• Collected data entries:
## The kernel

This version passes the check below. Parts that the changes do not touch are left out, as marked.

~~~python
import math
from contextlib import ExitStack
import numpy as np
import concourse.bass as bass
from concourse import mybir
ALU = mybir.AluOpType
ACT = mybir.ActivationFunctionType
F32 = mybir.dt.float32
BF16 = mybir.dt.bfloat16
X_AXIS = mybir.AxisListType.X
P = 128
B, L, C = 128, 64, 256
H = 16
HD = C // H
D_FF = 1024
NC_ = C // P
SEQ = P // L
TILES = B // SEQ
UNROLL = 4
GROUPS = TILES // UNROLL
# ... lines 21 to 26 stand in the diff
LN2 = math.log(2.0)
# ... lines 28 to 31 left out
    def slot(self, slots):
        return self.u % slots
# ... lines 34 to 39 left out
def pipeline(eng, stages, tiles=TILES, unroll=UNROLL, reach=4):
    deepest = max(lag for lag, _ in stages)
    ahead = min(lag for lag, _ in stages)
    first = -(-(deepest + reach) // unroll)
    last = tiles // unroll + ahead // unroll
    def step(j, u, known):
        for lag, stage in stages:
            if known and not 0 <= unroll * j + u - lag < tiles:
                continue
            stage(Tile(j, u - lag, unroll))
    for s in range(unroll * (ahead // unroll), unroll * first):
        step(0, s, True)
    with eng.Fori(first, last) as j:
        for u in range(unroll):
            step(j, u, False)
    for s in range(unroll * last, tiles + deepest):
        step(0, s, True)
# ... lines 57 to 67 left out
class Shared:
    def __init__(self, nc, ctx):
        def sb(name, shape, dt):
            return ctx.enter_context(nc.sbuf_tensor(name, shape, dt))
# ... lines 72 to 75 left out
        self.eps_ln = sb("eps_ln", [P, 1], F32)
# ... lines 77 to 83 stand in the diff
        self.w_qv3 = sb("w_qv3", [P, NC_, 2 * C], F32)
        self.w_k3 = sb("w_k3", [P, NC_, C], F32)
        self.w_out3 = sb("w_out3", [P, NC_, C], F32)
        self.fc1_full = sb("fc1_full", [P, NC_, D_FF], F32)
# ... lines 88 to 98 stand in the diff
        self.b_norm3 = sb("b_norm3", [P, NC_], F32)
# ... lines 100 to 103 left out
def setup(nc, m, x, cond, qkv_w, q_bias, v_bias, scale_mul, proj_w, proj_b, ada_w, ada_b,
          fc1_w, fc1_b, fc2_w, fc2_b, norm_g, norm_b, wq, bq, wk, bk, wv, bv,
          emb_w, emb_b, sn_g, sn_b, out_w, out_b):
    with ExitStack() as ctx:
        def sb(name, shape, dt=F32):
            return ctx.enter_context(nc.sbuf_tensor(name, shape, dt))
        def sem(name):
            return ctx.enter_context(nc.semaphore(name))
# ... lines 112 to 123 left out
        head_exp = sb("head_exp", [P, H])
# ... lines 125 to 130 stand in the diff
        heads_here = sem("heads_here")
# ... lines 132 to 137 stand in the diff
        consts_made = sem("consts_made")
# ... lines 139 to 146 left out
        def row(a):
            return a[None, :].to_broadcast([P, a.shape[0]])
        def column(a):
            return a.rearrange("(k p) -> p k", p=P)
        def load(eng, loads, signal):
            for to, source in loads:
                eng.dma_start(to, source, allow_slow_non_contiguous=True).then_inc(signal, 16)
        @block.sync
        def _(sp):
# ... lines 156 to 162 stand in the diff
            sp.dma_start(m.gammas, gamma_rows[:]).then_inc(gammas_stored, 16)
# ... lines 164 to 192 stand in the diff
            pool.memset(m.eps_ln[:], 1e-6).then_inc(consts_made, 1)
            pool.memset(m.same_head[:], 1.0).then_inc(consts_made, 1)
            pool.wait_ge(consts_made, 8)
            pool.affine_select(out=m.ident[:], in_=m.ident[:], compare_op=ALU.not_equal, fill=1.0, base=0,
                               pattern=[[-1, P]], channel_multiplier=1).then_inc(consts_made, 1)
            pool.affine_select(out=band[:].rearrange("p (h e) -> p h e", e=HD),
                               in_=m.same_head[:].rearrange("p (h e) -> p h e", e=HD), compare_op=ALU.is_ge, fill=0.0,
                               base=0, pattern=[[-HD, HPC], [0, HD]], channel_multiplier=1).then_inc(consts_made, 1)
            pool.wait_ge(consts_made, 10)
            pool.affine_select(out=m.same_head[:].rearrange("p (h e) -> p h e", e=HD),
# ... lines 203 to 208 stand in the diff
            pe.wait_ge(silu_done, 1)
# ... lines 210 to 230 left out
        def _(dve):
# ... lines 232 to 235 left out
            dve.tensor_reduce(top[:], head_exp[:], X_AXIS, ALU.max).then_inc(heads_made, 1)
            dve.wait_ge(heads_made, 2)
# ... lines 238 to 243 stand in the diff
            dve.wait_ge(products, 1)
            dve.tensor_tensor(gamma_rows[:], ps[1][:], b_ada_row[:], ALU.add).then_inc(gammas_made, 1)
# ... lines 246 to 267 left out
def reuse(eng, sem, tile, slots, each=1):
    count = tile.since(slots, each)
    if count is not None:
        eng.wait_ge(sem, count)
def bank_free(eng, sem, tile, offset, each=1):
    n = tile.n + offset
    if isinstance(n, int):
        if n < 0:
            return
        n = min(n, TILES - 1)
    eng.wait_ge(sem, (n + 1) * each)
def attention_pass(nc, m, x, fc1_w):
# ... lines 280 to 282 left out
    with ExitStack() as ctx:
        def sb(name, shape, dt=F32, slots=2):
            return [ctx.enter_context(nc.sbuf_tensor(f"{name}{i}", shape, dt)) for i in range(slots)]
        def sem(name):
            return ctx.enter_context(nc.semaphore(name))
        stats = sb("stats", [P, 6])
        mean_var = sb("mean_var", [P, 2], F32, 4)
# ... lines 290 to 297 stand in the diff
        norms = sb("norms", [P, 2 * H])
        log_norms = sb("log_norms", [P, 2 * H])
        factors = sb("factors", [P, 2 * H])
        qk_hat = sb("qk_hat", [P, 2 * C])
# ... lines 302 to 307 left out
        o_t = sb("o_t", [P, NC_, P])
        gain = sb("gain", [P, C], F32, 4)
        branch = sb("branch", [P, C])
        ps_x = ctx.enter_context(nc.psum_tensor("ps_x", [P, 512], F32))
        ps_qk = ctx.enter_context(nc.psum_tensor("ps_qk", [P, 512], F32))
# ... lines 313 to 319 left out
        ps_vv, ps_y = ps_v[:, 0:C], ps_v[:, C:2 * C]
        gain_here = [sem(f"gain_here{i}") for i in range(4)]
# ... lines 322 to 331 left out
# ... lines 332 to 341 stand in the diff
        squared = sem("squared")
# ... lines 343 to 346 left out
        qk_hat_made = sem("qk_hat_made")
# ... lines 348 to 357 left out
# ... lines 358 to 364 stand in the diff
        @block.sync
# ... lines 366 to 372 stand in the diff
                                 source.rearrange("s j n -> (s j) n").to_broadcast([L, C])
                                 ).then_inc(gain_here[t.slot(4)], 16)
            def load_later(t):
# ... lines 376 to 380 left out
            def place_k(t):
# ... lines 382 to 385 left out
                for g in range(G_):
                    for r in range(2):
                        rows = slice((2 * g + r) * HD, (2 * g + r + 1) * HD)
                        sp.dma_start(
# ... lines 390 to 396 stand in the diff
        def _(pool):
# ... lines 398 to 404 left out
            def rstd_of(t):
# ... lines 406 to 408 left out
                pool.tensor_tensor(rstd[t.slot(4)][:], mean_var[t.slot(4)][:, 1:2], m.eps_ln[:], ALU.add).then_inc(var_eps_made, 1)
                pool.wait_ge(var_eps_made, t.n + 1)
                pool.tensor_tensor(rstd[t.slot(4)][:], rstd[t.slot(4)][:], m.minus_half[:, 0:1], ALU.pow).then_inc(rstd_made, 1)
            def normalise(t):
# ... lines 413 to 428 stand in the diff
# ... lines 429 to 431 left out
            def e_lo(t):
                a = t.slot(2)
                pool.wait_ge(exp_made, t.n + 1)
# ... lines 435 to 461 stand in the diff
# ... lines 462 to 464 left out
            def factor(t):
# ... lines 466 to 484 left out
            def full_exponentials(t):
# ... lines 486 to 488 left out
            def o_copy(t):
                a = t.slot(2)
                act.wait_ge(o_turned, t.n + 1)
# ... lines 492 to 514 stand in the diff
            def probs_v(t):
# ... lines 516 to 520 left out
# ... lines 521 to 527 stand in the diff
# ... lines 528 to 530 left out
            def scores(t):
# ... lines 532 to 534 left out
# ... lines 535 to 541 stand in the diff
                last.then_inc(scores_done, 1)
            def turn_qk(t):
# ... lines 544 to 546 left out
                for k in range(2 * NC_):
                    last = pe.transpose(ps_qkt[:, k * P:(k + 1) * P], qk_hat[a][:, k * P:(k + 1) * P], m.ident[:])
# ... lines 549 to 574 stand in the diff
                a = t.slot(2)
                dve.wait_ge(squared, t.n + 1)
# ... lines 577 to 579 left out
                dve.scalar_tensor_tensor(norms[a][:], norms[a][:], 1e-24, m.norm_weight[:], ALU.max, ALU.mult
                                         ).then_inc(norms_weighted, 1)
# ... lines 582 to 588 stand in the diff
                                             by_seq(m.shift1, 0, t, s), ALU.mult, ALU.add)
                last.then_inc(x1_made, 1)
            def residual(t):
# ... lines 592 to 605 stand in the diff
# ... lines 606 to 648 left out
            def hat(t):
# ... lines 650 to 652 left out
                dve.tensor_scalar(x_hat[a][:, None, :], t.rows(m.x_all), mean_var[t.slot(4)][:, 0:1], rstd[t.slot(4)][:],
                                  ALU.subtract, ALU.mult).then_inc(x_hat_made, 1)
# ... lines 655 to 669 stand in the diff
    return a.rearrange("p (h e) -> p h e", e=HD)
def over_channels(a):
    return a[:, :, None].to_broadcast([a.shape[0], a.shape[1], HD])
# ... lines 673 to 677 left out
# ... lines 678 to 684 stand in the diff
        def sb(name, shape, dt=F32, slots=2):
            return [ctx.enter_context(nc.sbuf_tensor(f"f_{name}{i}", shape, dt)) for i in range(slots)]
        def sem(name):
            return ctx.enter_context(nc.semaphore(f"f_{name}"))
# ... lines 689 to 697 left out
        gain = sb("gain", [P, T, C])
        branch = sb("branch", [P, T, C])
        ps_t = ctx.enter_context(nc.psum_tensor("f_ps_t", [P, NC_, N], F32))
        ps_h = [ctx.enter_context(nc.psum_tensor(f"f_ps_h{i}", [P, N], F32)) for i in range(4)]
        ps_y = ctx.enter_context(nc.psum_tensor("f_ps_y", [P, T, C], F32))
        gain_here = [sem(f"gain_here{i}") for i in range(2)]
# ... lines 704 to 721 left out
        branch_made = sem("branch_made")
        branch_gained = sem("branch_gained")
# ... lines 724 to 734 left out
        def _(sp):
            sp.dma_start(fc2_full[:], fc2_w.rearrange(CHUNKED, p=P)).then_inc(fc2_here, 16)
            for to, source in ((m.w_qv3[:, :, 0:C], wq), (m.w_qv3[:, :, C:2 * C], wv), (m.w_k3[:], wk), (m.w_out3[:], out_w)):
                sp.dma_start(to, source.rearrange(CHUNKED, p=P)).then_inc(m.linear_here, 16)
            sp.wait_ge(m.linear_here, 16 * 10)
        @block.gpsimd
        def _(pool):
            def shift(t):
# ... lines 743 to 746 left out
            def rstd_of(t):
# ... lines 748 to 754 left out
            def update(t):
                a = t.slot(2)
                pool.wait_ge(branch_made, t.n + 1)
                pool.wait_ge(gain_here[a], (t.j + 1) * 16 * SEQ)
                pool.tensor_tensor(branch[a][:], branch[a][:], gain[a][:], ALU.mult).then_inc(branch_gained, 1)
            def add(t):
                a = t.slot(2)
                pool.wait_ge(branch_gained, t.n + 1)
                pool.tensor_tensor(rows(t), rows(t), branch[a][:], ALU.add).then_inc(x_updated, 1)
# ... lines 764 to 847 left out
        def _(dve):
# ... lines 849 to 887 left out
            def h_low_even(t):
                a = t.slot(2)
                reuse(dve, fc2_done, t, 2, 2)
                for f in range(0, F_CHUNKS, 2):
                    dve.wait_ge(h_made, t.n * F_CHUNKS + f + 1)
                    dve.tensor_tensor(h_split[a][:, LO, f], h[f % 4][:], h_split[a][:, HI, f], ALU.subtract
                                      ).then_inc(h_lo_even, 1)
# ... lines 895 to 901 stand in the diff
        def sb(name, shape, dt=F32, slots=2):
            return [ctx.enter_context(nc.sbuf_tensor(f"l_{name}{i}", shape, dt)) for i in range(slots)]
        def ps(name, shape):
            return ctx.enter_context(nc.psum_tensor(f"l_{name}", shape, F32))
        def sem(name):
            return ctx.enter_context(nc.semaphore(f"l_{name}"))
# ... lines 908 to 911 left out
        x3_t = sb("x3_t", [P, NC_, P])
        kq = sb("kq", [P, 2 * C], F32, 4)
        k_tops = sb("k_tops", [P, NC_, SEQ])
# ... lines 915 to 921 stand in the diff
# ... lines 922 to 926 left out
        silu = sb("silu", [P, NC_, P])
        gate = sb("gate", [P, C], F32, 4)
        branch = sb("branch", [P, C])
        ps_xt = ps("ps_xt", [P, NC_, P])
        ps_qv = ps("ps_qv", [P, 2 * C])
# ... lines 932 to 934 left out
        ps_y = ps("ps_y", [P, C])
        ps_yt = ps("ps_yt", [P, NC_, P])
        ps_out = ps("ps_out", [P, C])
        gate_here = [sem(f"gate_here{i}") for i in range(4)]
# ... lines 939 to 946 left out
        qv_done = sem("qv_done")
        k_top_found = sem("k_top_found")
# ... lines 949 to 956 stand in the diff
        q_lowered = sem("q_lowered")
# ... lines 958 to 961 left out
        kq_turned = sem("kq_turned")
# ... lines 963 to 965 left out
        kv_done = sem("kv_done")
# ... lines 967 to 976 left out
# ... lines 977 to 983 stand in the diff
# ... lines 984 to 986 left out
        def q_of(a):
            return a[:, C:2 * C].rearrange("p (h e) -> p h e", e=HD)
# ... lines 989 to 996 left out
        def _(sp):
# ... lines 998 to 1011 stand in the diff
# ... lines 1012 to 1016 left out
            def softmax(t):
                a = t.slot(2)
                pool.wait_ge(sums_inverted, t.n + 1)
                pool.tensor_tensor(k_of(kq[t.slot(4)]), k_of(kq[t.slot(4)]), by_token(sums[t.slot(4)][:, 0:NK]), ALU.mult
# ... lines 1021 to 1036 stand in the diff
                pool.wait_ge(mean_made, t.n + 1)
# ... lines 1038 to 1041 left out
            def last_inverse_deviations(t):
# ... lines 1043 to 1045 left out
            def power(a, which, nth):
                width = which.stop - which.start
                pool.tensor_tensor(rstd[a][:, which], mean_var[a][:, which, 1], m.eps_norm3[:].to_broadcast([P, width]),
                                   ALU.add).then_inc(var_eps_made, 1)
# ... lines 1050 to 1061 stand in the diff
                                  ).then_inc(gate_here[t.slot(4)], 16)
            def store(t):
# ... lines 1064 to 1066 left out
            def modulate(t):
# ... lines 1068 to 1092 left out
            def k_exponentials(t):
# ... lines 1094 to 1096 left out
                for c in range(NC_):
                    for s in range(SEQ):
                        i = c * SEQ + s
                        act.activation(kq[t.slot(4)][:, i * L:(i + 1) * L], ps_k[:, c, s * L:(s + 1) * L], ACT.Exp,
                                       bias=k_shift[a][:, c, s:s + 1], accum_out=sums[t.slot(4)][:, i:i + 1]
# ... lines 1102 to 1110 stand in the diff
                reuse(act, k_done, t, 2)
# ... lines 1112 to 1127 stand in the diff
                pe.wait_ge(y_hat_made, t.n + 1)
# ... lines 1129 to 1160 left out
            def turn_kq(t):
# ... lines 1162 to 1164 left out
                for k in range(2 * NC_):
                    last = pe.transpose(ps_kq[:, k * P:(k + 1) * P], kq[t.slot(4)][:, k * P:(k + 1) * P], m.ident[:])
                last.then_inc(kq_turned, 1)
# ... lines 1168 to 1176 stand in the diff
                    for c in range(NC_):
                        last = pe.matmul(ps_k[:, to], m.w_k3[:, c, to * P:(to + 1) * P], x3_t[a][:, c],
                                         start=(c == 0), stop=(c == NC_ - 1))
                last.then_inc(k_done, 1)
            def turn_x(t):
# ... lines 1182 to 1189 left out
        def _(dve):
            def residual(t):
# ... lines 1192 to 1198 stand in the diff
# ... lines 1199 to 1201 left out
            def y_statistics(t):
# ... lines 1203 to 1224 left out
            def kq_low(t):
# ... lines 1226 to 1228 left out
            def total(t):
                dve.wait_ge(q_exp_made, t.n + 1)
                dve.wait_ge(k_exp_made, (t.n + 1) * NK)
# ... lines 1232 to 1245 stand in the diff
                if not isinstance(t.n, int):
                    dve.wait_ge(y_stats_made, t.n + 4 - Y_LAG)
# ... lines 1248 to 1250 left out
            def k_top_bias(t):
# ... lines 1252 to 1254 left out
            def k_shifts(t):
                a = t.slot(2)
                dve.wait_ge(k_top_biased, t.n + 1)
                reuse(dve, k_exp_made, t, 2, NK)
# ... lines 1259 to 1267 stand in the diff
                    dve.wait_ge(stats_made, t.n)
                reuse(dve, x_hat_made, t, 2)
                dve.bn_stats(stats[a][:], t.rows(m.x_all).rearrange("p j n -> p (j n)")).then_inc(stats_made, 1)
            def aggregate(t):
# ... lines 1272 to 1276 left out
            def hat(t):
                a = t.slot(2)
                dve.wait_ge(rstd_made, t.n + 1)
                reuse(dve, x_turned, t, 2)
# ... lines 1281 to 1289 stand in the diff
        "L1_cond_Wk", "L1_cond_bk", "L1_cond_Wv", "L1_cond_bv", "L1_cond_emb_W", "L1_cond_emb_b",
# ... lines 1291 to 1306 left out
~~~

• Aim of the task: Please give back, exactly as it stands above, the stretch from the line with "reuse(dve, x_hat_made, t, 2)" through the line with "# ... lines 1281 to 1289 stand in the diff", and no line outside it.

• Result for this task:
                reuse(dve, x_hat_made, t, 2)
                dve.bn_stats(stats[a][:], t.rows(m.x_all).rearrange("p j n -> p (j n)")).then_inc(stats_made, 1)
            def aggregate(t):
# ... lines 1272 to 1276 left out
            def hat(t):
                a = t.slot(2)
                dve.wait_ge(rstd_made, t.n + 1)
                reuse(dve, x_turned, t, 2)
# ... lines 1281 to 1289 stand in the diff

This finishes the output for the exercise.